Quello che è successo dopo penso sia da attribuire agli scandali e alla crisi dei settori che un tempo tenevano in piedi Londra—la City, i mercati azionari, i pub, i negozi a conduzione familiare, finché a un certo punto la scelta del posto di lavoro non è più stata tra banchiere e agente immobiliare, ma tra barista e social media developer. In questo modo è cambiata anche la demografia della città, perché per fare il macellaio o il banchiere devi avere delle caratteristiche ben precise. Non devi essere una persona che si impressiona alla vista del sangue, devi saper negoziare e—magari—devi essere anche un bastardo.
Ma per lavorare in un bar o per scrivere i tweet di un’azienda ci vuole un altro genere di persona. Non per forza una persona cattiva—o almeno, di certo non peggiore dei banchieri—ma il genere di persona che un tempo non sarebbe venuta a vivere a Londra. È più o meno così che ha avuto luogo il cambiamento. Quando i tipi dolci e sensibili della provincia sono diventati la maggioranza rispetto a gente come Harold Shands.

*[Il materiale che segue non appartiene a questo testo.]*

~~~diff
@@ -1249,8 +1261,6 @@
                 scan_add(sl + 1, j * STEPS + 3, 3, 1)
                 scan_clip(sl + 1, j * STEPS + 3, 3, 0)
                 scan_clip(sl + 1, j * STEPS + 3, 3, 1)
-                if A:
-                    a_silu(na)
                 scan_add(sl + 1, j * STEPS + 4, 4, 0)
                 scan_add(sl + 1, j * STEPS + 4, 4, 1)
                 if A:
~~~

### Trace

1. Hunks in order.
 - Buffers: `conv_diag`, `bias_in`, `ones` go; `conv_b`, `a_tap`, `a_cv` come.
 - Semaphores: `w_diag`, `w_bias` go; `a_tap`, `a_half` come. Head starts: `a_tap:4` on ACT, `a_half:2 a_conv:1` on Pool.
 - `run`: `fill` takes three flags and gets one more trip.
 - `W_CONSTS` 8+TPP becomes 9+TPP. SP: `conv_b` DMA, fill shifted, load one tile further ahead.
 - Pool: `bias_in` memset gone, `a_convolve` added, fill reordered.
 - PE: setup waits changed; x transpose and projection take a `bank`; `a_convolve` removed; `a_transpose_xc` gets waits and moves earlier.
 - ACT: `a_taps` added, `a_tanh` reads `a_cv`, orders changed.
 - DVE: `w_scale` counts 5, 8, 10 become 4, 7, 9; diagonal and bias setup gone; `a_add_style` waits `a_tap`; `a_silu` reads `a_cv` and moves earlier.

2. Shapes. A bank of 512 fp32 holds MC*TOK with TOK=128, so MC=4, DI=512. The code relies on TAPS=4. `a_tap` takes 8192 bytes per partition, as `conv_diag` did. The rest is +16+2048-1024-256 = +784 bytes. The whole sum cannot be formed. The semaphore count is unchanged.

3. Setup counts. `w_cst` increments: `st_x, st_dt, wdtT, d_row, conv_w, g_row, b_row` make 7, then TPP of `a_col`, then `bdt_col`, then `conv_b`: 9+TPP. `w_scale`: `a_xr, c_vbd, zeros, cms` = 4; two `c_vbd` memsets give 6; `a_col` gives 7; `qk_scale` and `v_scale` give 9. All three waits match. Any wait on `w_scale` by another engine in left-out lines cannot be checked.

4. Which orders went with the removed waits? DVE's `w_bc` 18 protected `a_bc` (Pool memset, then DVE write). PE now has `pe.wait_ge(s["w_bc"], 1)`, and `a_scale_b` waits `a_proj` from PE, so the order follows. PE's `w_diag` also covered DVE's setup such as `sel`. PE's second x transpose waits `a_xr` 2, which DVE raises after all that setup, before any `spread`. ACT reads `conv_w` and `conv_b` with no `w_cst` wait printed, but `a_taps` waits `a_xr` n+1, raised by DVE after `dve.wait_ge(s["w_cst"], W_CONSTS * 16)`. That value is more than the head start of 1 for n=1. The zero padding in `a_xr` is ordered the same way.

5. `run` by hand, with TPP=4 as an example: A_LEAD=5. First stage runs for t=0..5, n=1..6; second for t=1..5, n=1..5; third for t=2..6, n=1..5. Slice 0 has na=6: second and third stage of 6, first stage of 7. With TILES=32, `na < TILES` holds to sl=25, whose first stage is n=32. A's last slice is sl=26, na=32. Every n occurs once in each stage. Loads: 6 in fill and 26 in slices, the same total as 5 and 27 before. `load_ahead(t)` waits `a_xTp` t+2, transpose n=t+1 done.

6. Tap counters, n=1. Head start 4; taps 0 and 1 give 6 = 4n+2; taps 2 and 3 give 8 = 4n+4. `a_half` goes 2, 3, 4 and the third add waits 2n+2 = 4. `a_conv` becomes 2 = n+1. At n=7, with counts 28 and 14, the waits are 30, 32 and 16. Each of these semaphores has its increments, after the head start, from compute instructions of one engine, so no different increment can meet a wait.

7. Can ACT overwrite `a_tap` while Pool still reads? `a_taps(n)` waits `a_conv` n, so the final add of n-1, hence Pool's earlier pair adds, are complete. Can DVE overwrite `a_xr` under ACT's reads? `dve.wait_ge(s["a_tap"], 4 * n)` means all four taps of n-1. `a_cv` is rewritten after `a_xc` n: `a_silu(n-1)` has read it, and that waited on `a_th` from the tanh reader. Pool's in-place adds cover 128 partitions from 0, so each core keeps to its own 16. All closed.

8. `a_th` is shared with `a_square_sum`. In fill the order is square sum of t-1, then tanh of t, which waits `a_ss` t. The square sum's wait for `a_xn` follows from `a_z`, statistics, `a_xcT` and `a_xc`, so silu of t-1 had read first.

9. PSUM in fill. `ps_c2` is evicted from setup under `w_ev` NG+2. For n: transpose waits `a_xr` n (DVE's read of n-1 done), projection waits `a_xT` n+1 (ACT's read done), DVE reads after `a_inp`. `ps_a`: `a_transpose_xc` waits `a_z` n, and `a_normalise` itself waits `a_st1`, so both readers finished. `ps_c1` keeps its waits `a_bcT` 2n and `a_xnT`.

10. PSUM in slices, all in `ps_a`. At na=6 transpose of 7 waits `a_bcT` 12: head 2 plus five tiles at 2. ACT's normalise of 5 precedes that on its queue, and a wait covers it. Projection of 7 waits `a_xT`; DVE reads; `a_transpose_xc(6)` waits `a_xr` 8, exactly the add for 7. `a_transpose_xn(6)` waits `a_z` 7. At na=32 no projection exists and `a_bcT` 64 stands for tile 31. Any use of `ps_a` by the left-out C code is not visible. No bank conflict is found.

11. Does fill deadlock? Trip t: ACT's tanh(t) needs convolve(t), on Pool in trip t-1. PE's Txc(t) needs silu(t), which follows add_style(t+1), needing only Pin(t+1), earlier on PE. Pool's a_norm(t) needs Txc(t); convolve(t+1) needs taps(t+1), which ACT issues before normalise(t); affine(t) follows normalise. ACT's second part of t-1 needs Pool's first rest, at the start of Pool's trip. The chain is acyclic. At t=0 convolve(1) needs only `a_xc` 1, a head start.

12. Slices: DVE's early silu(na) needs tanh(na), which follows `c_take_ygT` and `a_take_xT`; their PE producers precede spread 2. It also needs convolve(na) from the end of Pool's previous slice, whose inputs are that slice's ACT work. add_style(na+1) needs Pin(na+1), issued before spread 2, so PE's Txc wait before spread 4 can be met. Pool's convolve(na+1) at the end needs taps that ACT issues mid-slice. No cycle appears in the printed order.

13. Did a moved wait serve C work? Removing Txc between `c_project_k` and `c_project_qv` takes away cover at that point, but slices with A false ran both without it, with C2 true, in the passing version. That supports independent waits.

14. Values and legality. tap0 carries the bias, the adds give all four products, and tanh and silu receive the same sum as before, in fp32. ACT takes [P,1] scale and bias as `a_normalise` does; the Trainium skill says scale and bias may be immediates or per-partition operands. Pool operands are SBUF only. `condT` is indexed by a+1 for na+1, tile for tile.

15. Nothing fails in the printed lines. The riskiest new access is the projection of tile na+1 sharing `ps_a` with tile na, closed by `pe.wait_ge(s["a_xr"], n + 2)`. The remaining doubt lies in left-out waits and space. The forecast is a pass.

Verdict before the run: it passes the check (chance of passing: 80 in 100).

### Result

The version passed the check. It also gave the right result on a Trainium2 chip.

Ecco perché adesso tutti i bar sembrano posti usciti da Il vento tra i salici, devono servire birra che ha un buon sapore—anche se sappiamo tutti che la birra non dovrebbe avere un buon sapore—e sfoggiano insegne volte a enfatizzare i loro deliziosi prodotti. Mirano tutti ad attirare quella clientela disposta a spendere, che ha tempo libero e non vede l’ora di trovare nuovi posti dove andare per poi pubblicarne le foto su Instagram. I cutester non sono interessati ai bar o alle radio pirata. Sono persone più gentili, dei tipi casa e chiesa. La città si sta adattando. Loro vogliono ricreare il mondo dal quale provengono, mentre imprenditori e affaristi che sentono il profumo di soldi facili sono ben disposti a distruggere la vecchia immagine di Londra per esaudire le loro richieste.
Ecco perché i cinema devono essere qualcosa di più che una semplice sala buia dove si guarda un film mangiando pop corn raffermi, perché le banche devono sembrare “amichevoli,” e perché c’è bisogno di un Cereal Cafe a Brick Lane.
Un cutester è semplicemente chi prova a condurre una vita tranquilla e rispettabile in una città ostile. E non bisogna serbare rancore nei loro confronti, anche se sembra che tutto il resto venga messo da parte perché loro, che hanno i soldi, sono il nuovo punto di riferimento. Tolta la sua crudeltà naturale, Londra diventa il posto ideale per queste persone.
Le città devono cambiare, questo è certo, e la capacità che ha Londra di rinnovarsi continua a renderla interessante laddove altre città restano ferme. Ma alla fine della fiera Londra è una città, non un paesino, e il tentativo di farla apparire come un luogo dove condurre una vita felice e spensierata come in campagna rischia di essere alquanto anacronistico.